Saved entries
····················
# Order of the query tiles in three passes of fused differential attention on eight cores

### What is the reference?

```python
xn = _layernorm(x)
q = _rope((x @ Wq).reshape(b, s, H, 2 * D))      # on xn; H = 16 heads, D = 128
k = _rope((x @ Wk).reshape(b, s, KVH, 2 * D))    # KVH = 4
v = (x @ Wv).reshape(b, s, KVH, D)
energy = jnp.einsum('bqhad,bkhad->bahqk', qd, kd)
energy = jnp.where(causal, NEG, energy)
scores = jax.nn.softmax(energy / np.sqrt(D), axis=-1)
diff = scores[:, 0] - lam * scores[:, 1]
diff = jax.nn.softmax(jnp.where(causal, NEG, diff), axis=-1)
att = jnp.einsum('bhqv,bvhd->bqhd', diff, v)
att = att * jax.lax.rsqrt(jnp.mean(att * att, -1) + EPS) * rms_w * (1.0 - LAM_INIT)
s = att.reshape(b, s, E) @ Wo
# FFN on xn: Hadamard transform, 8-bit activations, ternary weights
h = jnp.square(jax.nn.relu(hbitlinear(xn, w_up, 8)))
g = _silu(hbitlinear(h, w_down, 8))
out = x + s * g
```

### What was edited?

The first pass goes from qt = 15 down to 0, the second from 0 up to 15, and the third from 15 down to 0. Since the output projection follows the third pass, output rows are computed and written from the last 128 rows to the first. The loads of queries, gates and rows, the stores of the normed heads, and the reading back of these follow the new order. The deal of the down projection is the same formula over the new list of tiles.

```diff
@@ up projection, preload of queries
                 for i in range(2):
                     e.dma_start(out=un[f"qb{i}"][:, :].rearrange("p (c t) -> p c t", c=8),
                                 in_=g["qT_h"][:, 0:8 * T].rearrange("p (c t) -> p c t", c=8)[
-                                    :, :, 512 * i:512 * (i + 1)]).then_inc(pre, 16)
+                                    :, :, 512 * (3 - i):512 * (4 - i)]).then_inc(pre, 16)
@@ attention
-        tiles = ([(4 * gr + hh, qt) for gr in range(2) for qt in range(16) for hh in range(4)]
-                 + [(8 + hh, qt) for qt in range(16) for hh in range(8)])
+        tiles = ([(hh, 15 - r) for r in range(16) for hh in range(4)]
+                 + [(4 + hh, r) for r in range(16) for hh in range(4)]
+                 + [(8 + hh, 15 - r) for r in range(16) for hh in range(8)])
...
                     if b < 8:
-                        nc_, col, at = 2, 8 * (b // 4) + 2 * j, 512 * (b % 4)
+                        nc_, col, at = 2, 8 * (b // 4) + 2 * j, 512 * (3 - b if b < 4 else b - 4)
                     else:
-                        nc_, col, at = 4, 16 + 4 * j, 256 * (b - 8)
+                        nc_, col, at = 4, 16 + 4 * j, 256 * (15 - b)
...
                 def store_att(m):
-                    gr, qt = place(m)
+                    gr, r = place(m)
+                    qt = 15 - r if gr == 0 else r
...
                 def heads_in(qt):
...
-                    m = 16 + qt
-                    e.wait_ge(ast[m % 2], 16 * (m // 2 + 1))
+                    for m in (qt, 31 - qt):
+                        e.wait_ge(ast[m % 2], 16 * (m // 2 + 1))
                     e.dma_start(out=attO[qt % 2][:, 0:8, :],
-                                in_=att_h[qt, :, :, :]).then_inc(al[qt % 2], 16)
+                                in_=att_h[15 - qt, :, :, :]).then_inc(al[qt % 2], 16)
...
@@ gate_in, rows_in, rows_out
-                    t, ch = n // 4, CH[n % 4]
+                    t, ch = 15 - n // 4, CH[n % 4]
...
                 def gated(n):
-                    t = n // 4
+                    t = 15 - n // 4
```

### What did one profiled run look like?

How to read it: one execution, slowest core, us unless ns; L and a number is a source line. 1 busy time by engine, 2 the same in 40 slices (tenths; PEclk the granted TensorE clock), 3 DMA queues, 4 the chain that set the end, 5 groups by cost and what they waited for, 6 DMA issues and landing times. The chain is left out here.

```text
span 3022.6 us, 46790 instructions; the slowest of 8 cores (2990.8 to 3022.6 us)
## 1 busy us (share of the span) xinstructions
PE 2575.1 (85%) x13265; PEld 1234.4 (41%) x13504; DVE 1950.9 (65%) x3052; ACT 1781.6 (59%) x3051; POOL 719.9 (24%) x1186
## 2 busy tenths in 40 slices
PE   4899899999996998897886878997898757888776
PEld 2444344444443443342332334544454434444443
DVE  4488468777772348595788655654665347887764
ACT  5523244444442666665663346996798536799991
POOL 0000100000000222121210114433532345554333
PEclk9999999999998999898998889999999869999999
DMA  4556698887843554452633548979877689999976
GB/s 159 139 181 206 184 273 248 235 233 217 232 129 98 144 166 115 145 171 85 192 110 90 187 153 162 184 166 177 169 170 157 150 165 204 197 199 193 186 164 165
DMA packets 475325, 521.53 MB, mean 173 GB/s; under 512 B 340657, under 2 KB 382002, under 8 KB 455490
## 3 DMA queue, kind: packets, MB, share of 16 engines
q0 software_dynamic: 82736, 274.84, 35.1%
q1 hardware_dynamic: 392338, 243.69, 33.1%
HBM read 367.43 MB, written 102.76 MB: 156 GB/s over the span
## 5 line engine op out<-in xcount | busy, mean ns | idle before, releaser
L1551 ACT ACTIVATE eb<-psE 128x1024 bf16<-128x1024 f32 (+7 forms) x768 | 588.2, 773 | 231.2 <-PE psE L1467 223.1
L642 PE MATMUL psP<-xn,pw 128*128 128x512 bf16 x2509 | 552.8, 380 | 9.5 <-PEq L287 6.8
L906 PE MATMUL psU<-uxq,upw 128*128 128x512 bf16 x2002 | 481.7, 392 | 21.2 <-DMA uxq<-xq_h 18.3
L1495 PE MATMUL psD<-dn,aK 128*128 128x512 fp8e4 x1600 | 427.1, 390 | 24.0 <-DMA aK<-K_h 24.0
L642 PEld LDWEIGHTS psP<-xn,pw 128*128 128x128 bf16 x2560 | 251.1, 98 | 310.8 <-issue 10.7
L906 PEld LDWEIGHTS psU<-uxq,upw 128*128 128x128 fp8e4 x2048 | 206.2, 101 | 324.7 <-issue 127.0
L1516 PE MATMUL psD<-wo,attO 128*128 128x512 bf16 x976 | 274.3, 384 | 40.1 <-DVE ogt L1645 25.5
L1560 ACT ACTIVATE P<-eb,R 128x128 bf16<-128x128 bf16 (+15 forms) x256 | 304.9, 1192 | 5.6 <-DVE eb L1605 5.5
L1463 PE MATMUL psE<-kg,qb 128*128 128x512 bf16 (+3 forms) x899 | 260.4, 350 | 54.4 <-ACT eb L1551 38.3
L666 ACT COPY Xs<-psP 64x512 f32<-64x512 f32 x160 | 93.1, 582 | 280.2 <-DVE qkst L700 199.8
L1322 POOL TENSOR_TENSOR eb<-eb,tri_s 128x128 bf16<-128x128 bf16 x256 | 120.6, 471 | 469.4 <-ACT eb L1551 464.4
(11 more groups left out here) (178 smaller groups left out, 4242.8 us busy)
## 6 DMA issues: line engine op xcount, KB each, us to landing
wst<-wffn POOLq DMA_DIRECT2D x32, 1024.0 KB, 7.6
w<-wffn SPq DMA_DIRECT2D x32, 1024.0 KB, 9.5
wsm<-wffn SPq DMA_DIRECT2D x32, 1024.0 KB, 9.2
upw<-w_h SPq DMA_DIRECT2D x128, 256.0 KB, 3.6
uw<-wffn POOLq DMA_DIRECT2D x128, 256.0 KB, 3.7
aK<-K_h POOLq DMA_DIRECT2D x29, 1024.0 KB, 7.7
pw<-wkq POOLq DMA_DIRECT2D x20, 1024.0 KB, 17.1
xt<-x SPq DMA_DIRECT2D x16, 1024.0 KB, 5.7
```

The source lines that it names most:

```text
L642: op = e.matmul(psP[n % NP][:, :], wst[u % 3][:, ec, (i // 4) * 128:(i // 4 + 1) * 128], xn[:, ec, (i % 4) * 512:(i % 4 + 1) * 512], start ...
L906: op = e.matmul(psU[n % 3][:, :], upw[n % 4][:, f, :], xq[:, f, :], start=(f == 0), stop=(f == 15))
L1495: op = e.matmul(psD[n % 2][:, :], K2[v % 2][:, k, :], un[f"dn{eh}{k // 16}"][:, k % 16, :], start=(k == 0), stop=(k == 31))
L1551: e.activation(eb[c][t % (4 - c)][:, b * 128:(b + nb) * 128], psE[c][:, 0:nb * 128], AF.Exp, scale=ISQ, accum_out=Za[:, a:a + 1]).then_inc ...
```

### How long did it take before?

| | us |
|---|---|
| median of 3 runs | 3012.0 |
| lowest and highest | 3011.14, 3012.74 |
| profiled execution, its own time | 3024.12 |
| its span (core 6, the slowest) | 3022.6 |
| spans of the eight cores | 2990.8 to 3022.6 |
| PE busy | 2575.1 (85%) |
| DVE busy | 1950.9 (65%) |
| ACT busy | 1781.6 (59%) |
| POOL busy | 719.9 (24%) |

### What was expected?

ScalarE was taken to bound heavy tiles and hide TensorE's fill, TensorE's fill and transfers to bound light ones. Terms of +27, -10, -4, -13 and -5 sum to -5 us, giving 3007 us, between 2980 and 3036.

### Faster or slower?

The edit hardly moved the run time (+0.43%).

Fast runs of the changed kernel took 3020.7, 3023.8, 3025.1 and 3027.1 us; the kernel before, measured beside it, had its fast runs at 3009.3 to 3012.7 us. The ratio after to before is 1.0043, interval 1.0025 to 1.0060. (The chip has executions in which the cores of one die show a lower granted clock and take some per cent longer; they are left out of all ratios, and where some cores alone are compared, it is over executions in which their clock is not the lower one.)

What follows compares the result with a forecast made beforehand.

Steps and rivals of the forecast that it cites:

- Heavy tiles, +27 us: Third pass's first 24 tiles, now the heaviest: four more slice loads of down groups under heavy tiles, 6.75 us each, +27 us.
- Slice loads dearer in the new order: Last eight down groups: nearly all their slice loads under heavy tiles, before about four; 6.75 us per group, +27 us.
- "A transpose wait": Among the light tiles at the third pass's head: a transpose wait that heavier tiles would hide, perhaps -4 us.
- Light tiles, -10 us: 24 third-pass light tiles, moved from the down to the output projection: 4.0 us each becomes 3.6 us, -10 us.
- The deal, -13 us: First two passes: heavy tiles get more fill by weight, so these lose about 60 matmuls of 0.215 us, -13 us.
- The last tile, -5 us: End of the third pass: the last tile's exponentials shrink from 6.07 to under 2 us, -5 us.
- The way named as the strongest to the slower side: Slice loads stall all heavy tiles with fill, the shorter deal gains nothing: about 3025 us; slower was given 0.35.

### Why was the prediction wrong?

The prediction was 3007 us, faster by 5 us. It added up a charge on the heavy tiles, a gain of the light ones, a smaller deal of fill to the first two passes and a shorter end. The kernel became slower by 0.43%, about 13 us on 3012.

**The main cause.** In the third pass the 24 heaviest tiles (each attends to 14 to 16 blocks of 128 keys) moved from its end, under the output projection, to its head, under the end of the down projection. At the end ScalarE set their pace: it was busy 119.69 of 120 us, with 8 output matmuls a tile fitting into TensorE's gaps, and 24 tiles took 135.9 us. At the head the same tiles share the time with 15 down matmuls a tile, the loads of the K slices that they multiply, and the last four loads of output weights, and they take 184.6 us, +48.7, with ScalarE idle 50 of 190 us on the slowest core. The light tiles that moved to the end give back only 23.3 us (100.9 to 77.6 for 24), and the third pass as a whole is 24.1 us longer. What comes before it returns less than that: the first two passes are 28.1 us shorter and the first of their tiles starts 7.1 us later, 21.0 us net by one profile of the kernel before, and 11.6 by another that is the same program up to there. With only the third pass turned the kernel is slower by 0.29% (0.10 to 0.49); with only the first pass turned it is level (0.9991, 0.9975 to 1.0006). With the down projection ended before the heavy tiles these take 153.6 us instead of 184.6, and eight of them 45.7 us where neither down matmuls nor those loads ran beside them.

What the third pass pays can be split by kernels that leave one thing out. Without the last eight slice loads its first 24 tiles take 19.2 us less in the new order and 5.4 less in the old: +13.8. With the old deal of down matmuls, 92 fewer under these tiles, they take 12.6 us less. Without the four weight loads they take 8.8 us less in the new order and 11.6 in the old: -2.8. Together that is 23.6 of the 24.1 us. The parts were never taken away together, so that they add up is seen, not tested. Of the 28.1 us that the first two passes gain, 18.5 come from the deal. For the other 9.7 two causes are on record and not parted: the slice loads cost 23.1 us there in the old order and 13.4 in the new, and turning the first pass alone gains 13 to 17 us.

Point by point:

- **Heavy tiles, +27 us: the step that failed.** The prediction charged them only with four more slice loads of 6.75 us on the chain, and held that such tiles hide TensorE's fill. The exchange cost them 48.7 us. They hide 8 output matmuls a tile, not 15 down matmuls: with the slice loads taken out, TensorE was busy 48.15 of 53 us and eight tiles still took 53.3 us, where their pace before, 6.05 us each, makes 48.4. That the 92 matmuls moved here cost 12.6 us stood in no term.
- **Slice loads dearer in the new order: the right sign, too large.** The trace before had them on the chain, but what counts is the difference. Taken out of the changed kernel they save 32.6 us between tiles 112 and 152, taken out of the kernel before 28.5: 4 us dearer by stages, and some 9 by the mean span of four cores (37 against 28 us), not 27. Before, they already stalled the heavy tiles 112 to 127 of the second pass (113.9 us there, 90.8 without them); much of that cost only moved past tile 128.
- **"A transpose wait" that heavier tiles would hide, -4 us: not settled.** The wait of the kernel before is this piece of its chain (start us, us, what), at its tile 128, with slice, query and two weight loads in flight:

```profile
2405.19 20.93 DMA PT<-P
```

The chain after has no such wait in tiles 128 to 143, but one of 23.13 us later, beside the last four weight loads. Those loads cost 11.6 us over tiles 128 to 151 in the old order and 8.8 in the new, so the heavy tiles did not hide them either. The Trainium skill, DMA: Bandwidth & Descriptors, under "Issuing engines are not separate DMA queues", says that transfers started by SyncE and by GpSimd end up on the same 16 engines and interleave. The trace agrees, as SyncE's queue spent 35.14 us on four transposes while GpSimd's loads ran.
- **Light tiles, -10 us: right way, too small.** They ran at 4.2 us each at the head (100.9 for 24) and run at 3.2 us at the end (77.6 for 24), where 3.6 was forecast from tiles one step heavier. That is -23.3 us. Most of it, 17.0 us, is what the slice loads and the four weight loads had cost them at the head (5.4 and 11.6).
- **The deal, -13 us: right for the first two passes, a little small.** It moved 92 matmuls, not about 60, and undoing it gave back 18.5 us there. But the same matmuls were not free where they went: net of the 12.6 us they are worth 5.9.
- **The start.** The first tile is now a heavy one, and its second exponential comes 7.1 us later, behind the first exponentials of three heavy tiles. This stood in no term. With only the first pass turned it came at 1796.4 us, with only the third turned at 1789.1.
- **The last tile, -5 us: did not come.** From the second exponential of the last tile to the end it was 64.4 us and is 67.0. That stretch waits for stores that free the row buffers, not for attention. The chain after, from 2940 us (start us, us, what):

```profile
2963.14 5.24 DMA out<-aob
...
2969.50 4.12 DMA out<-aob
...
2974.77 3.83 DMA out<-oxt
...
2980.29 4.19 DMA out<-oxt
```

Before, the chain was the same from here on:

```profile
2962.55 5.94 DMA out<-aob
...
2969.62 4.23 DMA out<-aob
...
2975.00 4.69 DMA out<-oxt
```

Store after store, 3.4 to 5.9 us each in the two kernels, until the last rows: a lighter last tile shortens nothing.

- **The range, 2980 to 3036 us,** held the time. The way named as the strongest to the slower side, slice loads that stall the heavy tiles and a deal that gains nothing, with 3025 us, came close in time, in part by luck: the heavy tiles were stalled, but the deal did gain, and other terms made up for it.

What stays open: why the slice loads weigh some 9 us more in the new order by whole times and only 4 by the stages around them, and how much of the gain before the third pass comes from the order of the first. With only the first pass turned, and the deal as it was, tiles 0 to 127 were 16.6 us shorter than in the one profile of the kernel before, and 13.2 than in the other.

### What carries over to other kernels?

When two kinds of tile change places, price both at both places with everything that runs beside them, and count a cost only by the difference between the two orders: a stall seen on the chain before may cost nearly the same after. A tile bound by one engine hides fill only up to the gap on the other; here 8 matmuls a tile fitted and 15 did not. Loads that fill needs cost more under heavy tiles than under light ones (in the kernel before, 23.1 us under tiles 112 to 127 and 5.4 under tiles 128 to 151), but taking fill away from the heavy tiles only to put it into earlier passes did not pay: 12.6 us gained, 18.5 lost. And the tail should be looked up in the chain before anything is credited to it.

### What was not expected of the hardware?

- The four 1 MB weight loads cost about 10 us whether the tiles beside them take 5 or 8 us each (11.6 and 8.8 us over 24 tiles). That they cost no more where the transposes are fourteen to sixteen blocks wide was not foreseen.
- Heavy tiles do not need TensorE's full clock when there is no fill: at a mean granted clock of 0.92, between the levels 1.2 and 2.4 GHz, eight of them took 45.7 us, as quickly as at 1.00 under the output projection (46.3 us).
····················
## HOW TO COMPLETE THIS TASK
Where a line in the records above contains the string "packets", return that line.

## TASK RESULT
DMA packets 475325, 521.53 MB, mean 173 GB/s; under 512 B 340657, under 2 KB 382002, under 8 KB 455490
## 3 DMA queue, kind: packets, MB, share of 16 engines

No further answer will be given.